#### [EXERCISE INSTRUCTIONS]
Gather every line from the entries below that includes "runs".

*** DATASET CONTENT Section Begins ***

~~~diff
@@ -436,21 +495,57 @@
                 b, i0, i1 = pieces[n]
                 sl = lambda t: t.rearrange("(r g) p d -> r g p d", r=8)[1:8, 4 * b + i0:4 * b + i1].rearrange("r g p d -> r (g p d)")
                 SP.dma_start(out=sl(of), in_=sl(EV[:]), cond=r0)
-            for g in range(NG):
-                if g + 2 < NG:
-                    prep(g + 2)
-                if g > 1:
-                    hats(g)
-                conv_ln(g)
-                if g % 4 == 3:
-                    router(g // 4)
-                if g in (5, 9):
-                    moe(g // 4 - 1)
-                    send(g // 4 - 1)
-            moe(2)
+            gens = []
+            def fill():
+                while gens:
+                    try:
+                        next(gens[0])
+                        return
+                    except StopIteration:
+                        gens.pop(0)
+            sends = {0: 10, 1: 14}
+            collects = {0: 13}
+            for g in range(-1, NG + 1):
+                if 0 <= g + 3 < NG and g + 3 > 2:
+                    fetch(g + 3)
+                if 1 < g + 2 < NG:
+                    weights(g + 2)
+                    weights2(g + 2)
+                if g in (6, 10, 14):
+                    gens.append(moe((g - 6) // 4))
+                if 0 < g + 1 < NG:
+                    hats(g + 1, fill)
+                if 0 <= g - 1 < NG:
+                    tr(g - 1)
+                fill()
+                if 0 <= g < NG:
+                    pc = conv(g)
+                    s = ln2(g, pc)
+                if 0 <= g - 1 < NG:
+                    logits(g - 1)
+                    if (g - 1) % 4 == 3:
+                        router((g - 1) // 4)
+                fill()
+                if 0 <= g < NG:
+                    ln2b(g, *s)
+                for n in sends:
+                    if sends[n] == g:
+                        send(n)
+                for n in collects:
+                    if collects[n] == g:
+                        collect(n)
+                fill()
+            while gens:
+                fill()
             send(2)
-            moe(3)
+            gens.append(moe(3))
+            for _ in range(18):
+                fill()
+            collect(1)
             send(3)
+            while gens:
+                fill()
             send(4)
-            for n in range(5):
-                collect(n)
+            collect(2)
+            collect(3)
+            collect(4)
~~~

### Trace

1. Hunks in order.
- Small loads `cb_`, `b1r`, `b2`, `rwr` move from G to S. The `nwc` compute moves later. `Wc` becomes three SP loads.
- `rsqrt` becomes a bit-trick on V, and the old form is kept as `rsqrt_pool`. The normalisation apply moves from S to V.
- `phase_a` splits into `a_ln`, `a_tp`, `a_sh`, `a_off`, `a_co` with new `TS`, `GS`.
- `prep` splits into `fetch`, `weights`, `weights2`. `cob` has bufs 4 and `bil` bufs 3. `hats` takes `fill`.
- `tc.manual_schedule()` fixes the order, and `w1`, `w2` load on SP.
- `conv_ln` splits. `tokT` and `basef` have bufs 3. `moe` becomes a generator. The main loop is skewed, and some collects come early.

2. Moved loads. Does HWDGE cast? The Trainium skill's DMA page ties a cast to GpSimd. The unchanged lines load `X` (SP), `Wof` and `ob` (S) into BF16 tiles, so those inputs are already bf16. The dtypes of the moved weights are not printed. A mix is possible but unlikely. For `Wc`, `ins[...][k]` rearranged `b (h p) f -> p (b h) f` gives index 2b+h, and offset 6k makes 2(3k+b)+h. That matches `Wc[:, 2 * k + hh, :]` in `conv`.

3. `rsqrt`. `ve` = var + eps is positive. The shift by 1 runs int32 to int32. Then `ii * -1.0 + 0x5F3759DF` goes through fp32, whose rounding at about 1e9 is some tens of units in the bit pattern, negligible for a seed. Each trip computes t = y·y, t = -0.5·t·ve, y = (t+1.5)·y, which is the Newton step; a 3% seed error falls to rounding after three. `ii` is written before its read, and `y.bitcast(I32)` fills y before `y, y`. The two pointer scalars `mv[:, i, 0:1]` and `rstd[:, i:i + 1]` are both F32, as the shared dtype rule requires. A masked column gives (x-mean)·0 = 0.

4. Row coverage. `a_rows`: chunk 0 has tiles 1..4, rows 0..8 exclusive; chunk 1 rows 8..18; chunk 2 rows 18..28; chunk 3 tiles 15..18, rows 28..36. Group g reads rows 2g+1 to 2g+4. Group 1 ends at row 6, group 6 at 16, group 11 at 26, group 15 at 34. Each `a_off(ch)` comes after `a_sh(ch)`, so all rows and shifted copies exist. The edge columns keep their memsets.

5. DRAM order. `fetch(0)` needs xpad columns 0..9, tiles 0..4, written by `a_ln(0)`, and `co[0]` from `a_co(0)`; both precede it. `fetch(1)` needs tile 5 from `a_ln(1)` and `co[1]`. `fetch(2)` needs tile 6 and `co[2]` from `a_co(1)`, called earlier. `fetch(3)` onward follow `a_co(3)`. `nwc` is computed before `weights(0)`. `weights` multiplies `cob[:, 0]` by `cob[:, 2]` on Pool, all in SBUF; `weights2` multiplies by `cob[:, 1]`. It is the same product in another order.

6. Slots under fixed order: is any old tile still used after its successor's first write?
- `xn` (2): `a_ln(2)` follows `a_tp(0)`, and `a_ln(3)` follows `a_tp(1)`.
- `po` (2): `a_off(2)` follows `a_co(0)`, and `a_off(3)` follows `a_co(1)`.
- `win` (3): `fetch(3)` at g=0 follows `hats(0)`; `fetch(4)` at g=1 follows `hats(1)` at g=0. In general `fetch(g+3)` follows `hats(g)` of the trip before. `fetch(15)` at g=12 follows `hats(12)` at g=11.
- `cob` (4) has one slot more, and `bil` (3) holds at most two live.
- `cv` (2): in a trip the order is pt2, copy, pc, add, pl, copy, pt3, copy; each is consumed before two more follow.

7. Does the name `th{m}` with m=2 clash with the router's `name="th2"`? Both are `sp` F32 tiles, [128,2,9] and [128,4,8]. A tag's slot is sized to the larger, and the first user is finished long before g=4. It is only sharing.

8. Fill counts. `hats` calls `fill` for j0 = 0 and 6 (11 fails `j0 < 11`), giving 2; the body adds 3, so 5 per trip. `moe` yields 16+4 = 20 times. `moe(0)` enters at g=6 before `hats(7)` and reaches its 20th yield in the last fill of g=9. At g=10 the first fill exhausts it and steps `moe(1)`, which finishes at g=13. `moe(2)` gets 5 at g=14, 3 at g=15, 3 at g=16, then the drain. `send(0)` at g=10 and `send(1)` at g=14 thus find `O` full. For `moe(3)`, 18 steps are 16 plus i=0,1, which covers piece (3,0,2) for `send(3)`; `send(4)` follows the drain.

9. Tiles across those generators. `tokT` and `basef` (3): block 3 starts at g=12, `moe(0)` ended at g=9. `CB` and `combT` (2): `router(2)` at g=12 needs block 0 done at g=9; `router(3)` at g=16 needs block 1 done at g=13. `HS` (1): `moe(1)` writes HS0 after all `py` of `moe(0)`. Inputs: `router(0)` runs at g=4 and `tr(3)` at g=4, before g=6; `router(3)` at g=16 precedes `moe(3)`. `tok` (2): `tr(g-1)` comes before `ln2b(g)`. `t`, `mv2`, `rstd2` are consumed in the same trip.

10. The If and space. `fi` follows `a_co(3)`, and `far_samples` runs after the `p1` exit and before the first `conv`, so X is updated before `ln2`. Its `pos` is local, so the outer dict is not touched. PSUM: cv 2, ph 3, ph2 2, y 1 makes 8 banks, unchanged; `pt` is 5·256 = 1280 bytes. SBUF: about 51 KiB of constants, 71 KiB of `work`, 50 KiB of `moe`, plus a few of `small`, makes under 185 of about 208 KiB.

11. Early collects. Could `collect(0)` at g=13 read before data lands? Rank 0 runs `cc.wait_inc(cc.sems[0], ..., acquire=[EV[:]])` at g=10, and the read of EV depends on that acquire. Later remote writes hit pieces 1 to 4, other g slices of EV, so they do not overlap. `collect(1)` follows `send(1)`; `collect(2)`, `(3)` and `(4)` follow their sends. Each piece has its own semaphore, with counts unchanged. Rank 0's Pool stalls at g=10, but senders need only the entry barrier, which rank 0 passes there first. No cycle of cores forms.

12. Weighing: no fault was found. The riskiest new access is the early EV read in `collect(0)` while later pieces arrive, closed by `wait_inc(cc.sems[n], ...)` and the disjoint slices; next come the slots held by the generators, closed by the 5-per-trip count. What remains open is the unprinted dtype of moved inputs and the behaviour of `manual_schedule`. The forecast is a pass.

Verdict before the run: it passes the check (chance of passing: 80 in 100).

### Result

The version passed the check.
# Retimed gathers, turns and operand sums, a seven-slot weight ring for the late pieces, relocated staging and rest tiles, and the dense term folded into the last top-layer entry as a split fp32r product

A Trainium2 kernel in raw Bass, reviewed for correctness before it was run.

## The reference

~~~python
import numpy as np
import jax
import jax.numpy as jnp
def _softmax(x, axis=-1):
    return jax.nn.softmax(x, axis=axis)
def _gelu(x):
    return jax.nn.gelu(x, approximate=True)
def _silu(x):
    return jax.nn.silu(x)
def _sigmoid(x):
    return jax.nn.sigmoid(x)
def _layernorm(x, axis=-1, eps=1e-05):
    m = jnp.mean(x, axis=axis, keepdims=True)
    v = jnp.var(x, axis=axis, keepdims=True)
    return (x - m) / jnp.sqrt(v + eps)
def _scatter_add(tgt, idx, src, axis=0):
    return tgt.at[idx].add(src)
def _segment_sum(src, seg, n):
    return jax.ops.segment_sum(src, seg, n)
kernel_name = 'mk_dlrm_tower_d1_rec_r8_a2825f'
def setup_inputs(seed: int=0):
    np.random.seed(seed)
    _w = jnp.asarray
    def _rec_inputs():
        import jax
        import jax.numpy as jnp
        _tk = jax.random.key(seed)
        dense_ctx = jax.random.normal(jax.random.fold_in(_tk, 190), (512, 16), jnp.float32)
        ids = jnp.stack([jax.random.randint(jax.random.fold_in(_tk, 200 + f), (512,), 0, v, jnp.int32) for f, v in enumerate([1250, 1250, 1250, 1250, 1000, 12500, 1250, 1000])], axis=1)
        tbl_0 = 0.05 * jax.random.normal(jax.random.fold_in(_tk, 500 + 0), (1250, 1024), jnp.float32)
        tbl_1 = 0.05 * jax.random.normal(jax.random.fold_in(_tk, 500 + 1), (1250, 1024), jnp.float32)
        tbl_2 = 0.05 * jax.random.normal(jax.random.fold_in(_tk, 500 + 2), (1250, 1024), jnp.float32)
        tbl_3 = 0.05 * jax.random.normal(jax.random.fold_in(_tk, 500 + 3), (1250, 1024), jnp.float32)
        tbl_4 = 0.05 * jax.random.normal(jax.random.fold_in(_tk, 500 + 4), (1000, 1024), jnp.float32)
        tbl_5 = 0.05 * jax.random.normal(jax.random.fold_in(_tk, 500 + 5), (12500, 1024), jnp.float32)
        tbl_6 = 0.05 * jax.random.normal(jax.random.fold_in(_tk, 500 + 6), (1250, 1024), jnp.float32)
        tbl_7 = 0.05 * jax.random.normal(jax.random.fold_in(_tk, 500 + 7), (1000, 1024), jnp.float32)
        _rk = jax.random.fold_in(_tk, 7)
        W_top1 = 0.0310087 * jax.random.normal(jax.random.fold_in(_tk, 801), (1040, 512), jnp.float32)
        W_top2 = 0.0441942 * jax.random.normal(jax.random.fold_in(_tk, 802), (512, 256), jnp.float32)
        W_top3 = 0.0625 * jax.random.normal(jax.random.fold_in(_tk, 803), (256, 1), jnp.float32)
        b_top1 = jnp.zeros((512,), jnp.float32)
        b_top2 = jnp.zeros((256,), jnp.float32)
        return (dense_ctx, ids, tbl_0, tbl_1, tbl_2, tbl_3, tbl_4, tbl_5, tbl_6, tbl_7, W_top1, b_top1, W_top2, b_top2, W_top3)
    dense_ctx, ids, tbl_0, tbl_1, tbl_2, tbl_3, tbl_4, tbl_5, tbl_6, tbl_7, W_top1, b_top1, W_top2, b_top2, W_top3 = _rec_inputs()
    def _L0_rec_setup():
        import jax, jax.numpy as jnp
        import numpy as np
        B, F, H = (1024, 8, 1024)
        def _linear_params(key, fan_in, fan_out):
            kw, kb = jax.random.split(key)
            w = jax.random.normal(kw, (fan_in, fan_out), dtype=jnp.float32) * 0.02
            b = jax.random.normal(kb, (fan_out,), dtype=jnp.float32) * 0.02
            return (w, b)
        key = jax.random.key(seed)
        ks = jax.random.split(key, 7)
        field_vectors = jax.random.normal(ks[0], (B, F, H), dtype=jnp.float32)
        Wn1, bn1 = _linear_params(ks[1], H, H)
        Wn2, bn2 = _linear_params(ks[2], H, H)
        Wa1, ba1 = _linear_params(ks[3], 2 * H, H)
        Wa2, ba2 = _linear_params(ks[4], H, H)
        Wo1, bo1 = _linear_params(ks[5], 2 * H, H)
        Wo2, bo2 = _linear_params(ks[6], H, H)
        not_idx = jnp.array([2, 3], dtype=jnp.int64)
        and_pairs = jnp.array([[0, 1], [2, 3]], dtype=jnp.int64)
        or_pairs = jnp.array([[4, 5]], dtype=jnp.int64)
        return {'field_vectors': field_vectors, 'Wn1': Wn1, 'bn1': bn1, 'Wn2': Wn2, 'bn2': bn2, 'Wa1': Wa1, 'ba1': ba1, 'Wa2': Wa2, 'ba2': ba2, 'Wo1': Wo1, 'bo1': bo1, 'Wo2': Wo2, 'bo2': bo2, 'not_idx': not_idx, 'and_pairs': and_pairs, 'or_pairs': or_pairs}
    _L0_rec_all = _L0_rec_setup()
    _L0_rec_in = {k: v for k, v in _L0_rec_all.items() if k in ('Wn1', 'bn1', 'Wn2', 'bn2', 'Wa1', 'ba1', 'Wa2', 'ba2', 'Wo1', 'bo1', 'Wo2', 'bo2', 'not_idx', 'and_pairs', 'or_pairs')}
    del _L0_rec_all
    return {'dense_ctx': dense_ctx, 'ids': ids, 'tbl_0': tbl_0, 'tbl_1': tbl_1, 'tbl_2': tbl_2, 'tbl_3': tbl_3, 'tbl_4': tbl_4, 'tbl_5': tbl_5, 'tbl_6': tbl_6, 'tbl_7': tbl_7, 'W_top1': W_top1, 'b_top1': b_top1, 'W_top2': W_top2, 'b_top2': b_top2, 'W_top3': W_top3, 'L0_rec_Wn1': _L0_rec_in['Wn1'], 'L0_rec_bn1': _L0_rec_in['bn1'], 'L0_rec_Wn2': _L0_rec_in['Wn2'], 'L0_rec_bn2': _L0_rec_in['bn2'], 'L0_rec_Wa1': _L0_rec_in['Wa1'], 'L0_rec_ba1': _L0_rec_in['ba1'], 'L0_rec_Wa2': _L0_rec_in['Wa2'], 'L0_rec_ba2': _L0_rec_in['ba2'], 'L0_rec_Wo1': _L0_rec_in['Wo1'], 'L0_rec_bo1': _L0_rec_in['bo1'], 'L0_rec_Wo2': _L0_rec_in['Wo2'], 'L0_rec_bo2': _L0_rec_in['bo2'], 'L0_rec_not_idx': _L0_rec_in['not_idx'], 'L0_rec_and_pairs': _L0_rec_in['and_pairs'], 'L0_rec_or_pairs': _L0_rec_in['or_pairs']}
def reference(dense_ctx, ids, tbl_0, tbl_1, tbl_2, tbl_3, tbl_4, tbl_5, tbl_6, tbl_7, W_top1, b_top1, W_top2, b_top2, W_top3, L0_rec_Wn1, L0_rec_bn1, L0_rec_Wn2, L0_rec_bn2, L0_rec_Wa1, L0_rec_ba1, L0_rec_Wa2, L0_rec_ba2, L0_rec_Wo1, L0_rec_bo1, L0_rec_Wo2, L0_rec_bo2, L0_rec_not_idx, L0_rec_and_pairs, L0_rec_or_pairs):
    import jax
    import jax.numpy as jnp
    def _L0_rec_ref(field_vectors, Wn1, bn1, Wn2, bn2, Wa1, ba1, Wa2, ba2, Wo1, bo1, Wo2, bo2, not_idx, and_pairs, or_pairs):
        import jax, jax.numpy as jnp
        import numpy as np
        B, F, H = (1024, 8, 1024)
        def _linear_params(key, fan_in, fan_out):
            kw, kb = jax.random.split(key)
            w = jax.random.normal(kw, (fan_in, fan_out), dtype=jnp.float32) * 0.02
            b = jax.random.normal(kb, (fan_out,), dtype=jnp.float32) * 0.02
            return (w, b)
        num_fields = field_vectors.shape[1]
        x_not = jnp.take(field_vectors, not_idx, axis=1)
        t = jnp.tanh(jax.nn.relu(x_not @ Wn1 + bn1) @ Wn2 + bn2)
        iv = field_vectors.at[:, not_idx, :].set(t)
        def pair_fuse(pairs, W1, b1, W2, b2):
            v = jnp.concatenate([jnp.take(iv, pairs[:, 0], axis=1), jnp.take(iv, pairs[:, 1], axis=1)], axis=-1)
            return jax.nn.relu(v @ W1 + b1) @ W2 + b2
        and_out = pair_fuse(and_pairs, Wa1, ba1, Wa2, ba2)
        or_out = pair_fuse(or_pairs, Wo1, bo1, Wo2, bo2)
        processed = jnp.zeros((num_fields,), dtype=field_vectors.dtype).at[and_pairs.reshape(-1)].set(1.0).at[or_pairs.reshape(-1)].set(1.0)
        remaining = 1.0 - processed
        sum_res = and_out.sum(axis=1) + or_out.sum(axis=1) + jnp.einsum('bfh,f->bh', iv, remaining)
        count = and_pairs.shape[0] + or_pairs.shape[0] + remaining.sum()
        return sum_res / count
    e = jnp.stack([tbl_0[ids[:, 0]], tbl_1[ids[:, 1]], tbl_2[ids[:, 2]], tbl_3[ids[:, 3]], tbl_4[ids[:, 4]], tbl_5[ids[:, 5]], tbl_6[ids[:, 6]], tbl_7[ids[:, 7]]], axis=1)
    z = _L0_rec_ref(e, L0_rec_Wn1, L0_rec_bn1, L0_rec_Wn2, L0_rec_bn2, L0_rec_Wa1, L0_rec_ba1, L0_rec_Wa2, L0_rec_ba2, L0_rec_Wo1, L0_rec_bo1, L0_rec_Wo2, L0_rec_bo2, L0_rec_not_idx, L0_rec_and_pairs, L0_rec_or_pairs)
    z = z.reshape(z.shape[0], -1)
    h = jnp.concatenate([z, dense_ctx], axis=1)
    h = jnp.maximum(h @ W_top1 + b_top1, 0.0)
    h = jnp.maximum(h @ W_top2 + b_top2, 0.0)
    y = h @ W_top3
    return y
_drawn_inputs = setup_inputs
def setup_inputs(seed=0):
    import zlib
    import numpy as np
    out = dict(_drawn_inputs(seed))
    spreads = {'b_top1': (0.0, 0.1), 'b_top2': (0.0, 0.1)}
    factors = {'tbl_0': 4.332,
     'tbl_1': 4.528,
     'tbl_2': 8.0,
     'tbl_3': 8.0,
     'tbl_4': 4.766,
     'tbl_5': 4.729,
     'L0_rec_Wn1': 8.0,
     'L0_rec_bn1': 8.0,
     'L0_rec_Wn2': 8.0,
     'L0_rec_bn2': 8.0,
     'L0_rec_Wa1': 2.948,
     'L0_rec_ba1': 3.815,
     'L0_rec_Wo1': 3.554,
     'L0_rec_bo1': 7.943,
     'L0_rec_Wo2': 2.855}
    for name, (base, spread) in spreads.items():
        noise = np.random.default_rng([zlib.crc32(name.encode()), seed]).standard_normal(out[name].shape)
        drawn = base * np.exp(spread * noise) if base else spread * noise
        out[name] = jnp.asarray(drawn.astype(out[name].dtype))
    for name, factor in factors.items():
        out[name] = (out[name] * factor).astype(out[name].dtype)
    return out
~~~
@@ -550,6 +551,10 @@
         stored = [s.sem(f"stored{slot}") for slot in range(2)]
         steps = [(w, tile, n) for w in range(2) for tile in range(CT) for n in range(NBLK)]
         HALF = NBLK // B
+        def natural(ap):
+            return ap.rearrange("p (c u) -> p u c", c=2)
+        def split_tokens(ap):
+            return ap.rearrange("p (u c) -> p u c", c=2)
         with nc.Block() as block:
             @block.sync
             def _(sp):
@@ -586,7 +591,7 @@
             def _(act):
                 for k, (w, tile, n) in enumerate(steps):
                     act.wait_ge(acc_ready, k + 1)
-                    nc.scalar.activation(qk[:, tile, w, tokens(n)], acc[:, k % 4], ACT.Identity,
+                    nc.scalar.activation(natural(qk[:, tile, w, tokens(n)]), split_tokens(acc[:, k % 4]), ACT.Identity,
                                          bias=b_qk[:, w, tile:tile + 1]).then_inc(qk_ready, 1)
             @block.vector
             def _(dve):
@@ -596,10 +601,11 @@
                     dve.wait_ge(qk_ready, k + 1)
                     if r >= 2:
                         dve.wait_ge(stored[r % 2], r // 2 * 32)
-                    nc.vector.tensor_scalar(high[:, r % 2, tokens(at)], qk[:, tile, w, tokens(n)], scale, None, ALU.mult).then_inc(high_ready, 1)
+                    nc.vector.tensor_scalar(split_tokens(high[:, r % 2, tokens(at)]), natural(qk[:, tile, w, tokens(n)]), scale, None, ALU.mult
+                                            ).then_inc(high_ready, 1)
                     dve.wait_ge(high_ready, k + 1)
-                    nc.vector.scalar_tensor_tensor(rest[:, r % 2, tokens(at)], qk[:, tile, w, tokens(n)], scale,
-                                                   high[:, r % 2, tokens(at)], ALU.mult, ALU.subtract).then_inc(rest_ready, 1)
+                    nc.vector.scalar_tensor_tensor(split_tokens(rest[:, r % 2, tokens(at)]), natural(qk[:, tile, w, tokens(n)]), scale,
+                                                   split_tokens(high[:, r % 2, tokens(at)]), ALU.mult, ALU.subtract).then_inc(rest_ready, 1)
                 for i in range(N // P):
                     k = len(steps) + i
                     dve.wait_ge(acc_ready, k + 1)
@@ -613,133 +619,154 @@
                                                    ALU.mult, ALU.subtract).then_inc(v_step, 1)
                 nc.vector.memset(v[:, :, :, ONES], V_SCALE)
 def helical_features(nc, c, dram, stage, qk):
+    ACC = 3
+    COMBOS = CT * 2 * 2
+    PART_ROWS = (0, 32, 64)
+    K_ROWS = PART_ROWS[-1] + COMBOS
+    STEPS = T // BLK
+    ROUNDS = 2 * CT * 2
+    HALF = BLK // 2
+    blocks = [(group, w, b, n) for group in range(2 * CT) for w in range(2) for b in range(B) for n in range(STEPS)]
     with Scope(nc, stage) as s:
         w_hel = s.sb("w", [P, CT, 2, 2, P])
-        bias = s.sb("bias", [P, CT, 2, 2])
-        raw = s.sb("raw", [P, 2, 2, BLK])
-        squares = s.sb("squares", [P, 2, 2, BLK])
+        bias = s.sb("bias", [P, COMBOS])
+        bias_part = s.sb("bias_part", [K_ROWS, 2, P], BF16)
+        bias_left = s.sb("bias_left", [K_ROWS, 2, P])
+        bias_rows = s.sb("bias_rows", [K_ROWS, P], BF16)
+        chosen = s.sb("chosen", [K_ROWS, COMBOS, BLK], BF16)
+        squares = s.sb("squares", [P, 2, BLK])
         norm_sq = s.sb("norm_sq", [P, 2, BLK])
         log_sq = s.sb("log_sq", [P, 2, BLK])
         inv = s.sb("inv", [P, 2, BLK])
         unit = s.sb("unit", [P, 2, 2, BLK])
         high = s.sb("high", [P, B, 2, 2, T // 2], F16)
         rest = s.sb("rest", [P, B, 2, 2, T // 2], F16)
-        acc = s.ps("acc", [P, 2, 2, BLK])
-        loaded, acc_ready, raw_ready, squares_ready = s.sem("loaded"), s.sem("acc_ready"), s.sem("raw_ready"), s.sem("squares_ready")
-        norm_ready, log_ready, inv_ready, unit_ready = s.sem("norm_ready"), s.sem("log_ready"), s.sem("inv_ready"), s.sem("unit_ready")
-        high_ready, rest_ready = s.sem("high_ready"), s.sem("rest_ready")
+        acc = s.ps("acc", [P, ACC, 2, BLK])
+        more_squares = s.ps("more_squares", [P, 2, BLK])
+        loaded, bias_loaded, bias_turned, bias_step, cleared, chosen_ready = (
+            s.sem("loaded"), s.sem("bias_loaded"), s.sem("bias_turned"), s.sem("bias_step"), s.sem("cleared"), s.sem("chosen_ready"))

*** DATASET CONTENT Section Ends ***

#### [YOUR RESPONSE]
3. `rsqrt`. `ve` = var + eps is positive. The shift by 1 runs int32 to int32. Then `ii * -1.0 + 0x5F3759DF` goes through fp32, whose rounding at about 1e9 is some tens of units in the bit pattern, negligible for a seed. Each trip computes t = y·y, t = -0.5·t·ve, y = (t+1.5)·y, which is the Newton step; a 3% seed error falls to rounding after three. `ii` is written before its read, and `y.bitcast(I32)` fills y before `y, y`. The two pointer scalars `mv[:, i, 0:1]` and `rstd[:, i:i + 1]` are both F32, as the shared dtype rule requires. A masked column gives (x-mean)·0 = 0.
9. Tiles across those generators. `tokT` and `basef` (3): block 3 starts at g=12, `moe(0)` ended at g=9. `CB` and `combT` (2): `router(2)` at g=12 needs block 0 done at g=9; `router(3)` at g=16 needs block 1 done at g=13. `HS` (1): `moe(1)` writes HS0 after all `py` of `moe(0)`. Inputs: `router(0)` runs at g=4 and `tr(3)` at g=4, before g=6; `router(3)` at g=16 precedes `moe(3)`. `tok` (2): `tr(g-1)` comes before `ln2b(g)`. `t`, `mv2`, `rstd2` are consumed in the same trip.
10. The If and space. `fi` follows `a_co(3)`, and `far_samples` runs after the `p1` exit and before the first `conv`, so X is updated before `ln2`. Its `pos` is local, so the outer dict is not touched. PSUM: cv 2, ph 3, ph2 2, y 1 makes 8 banks, unchanged; `pt` is 5·256 = 1280 bytes. SBUF: about 51 KiB of constants, 71 KiB of `work`, 50 KiB of `moe`, plus a few of `small`, makes under 185 of about 208 KiB.
11. Early collects. Could `collect(0)` at g=13 read before data lands? Rank 0 runs `cc.wait_inc(cc.sems[0], ..., acquire=[EV[:]])` at g=10, and the read of EV depends on that acquire. Later remote writes hit pieces 1 to 4, other g slices of EV, so they do not overlap. `collect(1)` follows `send(1)`; `collect(2)`, `(3)` and `(4)` follow their sends. Each piece has its own semaphore, with counts unchanged. Rank 0's Pool stalls at g=10, but senders need only the entry barrier, which rank 0 passes there first. No cycle of cores forms.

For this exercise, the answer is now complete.